The reason for standardizing is that cluster analysis implicitly weights analyses to concentrate on variables with a larger variance. For example, if clustering data using age, measured in years, and data from an 11-point scale, the data from the 11-point scale would play a much smaller role in the cluster analysis as the larger range of age categories translates to a larger variance.

A number of different methods of standardizing are common:

  1. Multiplying each variable by a different constant such that it has a standard deviation of 1. This method is sometimes referred to simply as standardizing.
  2. Using dimension-reduction techniques like principal components analysis (see Tandem Clustering). Note that many dimension-reduction techniques automatically create variables with a standard deviation of 1.
  3. Multiplying each variable by a different constant such that all the variables have a common range (e.g., a range of 1).
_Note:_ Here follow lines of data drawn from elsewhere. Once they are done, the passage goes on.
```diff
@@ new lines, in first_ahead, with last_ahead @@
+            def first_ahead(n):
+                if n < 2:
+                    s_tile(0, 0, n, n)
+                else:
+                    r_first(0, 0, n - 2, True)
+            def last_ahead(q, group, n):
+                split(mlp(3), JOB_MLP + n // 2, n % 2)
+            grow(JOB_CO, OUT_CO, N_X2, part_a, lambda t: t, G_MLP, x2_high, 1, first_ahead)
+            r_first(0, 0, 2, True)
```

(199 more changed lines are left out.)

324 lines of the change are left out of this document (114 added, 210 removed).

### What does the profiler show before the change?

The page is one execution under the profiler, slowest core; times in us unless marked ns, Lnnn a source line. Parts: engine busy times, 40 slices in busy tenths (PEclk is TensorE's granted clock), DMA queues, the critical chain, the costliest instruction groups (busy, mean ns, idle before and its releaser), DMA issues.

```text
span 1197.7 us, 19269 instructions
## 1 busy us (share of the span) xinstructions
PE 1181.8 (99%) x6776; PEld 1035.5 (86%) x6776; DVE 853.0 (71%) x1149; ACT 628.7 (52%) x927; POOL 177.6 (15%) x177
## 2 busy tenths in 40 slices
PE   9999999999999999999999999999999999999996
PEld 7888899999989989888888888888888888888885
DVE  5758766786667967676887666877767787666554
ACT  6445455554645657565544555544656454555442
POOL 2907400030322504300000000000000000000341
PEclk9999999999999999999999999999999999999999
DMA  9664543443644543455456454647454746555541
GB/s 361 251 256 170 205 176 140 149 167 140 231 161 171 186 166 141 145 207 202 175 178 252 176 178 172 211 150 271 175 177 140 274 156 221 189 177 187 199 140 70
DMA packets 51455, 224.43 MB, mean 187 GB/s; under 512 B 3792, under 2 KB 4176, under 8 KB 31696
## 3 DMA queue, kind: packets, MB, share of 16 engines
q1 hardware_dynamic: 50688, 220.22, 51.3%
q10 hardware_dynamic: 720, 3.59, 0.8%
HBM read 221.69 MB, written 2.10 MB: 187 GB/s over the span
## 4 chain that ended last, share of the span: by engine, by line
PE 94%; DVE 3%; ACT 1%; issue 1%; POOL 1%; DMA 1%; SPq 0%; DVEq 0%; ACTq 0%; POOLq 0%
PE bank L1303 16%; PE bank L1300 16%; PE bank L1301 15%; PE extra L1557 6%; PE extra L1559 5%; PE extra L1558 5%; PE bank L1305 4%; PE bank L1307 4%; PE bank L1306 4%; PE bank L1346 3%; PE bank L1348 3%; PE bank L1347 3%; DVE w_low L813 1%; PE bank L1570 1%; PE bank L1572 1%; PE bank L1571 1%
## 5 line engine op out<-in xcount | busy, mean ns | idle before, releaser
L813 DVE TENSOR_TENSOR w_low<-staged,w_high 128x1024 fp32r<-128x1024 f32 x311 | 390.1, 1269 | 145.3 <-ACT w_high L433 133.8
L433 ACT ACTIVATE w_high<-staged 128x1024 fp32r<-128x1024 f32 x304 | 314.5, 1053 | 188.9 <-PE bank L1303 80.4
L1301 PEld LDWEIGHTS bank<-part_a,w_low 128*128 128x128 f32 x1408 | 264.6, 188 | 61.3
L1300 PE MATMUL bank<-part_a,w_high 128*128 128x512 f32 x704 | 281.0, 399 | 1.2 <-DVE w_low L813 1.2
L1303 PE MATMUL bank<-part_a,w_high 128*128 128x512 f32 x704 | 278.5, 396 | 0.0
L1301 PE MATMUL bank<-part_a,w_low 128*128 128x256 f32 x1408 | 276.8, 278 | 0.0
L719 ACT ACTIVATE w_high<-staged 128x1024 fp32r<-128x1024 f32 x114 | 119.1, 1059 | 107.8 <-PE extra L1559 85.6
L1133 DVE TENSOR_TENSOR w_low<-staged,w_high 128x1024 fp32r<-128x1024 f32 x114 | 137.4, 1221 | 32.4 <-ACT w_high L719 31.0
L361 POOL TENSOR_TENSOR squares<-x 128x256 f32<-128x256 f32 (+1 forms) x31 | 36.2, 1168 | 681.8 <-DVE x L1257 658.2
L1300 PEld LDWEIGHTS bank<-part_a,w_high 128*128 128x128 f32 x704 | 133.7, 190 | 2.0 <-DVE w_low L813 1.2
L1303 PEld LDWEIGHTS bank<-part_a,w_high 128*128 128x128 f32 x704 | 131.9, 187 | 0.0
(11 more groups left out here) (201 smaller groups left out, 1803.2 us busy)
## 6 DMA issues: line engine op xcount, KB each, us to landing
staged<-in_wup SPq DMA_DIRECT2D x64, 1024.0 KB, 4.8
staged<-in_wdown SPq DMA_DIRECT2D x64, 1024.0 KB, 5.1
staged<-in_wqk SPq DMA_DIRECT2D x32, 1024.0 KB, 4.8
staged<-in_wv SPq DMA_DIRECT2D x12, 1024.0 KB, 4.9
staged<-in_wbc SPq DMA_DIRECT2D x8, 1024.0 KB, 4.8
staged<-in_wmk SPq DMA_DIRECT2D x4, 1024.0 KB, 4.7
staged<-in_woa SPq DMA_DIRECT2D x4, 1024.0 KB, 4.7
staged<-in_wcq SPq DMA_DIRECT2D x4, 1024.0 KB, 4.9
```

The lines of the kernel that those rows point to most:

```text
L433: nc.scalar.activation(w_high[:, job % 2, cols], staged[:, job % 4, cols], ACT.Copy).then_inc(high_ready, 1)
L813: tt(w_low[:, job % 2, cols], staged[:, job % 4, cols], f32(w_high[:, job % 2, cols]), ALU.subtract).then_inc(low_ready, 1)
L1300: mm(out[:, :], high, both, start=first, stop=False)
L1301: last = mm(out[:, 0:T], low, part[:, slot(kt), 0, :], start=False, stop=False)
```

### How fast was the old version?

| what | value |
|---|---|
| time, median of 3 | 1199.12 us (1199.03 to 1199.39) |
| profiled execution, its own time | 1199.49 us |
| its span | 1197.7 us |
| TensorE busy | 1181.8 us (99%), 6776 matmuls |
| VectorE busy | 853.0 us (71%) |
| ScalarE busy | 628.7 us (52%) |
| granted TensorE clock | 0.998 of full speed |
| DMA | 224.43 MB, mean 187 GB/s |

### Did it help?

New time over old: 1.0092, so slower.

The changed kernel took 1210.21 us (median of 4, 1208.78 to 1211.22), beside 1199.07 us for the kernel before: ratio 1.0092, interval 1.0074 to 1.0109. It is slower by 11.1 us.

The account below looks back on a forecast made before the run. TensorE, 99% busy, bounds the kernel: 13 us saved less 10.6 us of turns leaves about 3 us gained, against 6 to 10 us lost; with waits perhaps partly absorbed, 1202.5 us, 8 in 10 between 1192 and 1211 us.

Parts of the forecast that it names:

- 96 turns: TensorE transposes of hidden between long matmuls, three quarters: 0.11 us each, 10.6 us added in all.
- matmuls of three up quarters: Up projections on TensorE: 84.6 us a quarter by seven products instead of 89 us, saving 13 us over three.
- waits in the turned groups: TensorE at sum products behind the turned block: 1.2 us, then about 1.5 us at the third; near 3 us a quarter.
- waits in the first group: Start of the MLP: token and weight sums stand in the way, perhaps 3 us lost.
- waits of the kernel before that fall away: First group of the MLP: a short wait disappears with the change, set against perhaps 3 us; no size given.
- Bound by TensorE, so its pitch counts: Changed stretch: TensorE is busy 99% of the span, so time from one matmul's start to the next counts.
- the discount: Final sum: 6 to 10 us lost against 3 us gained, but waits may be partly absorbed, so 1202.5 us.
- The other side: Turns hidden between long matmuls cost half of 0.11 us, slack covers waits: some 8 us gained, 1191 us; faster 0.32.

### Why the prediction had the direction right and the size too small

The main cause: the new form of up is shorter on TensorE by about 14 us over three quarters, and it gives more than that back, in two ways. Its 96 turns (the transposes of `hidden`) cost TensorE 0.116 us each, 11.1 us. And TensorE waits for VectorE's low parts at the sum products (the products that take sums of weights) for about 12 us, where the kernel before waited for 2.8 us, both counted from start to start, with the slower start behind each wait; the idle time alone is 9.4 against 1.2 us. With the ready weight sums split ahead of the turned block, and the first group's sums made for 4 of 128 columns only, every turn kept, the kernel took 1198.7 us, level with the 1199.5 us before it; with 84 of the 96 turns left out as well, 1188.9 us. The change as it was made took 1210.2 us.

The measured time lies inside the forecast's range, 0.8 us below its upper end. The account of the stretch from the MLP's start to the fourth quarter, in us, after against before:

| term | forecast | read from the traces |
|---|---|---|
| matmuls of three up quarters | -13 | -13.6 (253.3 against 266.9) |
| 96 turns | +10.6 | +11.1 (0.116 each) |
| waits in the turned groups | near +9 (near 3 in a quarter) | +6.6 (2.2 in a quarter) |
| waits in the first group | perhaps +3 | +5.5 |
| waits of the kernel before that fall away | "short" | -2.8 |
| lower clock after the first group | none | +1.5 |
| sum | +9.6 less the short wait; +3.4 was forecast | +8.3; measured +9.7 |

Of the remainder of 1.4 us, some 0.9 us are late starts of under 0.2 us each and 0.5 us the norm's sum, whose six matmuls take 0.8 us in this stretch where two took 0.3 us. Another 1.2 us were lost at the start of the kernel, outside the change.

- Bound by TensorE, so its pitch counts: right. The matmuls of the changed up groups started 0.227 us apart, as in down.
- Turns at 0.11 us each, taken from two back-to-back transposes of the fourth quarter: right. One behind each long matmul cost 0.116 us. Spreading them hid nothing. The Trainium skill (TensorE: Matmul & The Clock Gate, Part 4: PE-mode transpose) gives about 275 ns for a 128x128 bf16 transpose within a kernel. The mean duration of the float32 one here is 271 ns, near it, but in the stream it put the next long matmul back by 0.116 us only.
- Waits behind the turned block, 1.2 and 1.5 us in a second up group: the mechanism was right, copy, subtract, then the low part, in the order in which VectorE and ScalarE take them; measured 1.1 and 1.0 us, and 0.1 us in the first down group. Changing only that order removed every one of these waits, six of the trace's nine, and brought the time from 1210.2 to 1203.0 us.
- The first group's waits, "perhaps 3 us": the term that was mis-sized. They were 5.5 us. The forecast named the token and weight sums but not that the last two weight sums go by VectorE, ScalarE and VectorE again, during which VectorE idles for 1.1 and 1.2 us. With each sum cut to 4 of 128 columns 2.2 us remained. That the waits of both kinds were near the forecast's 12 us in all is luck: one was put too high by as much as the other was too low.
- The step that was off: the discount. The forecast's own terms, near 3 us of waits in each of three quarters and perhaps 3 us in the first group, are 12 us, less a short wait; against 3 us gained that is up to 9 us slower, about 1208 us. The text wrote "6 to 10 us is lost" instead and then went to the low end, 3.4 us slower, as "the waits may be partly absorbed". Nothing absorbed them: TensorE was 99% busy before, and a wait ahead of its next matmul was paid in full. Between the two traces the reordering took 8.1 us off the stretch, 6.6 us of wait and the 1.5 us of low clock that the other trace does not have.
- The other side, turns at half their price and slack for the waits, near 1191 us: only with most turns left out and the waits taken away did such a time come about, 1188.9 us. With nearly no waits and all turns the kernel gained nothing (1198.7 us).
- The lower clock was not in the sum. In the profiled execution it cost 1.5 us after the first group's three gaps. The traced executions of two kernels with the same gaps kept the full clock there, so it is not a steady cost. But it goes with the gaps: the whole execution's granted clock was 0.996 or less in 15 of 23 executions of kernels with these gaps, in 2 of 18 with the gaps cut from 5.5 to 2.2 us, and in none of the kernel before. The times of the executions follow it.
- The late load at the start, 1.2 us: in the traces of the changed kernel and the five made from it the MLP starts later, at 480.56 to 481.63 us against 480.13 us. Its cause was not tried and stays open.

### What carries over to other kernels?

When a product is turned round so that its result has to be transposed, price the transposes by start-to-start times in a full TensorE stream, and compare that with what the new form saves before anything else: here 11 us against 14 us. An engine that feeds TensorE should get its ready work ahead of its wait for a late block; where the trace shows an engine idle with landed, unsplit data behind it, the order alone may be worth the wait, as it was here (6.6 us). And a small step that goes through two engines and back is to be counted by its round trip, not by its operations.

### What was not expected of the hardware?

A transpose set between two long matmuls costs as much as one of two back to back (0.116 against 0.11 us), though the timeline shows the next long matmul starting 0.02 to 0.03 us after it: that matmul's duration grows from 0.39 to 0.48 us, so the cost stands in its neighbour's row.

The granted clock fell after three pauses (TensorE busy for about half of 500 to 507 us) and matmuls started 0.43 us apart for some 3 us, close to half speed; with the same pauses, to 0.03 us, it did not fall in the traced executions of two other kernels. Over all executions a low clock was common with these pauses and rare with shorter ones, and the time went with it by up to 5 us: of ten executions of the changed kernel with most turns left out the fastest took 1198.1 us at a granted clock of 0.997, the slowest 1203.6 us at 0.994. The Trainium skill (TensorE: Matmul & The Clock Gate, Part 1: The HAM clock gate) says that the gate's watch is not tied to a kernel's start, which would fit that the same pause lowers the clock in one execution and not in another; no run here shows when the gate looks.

For example, if one variable had a range of 1 to 7 and another had a range of 1 to 10, they could be multiplied by 1/7 and 1/10 respectively to attain a unit range.
  4. Multiplying each variable by a different constant such that all the variables have a common possible range. This is the same idea as the previous one, except that the possible range of values is used rather than the observed range (e.g., if on a 10 point scale respondents have only selected 6 or 7 then standardization involves all 10 points rather than the 1 point between the 6 and 7).

In segmentation studies it is arguable that only the last of these methods is routinely appropriate, as variables that have high standard deviations are variables that people differ on. Variables with low standard deviations are variables measuring things that people feel the same way about. Standardizing variables consequently exaggerates small differences while reduces the impact of real points of difference between consumers and thus works against the whole purpose of segmentation.

This criticism of variables standardization is specific to survey research. In many other areas of statistical analysis variable standardization of some form is appropriate. For example, if clustering measurements of the weight and height of different animals they are clearly measured on different scales and some acknowledgement of this should occur when analyzing the data. Even in these applications the practice of scaling variables to have a standard deviation of 1 is likely inferior to instead scaling to a unit range[1]

References

  1. Milligan, G. W. (1996). Clustering Validation: Results and Implications for Applied Analyses. Clustering and Classification. P. Arabie, L. J. Hubert and G. De Soete. River Edge, New Jersey, World Scientific Publishers: 341-375.